→ Activity: Wherever a line in the material contains the word "buffer", copy that line.

-- Opening Marker --

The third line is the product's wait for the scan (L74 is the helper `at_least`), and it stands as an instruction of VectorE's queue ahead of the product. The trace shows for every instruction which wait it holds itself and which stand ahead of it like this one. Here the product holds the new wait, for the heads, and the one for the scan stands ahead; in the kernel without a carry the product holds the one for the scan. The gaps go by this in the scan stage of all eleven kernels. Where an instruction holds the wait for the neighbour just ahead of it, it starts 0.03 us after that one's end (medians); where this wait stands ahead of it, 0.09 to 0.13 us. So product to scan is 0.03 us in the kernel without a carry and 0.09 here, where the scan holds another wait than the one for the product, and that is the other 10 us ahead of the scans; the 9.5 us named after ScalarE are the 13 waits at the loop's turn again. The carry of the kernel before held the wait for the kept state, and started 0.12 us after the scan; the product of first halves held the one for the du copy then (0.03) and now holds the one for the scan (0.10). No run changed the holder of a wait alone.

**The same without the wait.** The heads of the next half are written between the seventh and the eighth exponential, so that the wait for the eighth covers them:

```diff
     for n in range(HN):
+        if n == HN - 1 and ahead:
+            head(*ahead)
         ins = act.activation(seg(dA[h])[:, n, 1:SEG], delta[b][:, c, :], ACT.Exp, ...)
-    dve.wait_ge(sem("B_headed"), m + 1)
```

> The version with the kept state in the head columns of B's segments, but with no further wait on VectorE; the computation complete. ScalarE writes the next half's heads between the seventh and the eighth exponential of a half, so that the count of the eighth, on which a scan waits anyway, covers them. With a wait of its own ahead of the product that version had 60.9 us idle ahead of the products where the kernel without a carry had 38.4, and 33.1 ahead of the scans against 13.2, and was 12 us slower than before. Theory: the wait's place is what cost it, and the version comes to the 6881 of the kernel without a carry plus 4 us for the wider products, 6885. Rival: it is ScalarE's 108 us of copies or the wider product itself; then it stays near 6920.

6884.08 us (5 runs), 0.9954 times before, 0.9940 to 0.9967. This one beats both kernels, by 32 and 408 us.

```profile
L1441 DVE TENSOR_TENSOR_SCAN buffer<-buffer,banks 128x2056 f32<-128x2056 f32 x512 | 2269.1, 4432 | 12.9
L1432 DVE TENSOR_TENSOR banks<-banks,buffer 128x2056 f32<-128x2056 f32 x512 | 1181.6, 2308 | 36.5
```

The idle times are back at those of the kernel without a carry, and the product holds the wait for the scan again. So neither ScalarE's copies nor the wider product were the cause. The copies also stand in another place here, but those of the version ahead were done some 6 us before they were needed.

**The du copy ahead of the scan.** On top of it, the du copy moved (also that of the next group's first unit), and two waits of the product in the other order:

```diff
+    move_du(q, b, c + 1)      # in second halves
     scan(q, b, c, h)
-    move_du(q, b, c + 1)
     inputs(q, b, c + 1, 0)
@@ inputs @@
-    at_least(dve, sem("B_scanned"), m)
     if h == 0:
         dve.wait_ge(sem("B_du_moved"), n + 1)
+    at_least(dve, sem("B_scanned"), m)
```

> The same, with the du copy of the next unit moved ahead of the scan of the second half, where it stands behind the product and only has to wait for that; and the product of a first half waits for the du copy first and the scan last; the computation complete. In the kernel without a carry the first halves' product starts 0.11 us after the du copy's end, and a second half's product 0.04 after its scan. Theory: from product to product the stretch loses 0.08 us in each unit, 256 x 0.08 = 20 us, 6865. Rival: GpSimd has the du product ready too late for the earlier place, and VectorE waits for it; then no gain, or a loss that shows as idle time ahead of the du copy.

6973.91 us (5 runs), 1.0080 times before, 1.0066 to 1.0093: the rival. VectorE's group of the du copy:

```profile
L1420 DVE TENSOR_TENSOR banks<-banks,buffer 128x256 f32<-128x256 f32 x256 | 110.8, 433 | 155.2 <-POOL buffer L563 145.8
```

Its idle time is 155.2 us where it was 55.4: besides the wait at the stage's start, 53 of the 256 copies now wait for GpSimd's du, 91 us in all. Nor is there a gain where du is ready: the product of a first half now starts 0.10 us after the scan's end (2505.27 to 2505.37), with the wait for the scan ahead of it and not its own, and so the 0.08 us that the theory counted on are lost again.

-- Closing Marker --

→ Exercise response:
L1441 DVE TENSOR_TENSOR_SCAN buffer<-buffer,banks 128x2056 f32<-128x2056 f32 x512 | 2269.1, 4432 | 12.9
L1432 DVE TENSOR_TENSOR banks<-banks,buffer 128x2056 f32<-128x2056 f32 x512 | 1181.6, 2308 | 36.5
L1420 DVE TENSOR_TENSOR banks<-banks,buffer 128x256 f32<-128x256 f32 x256 | 110.8, 433 | 155.2 <-POOL buffer L563 145.8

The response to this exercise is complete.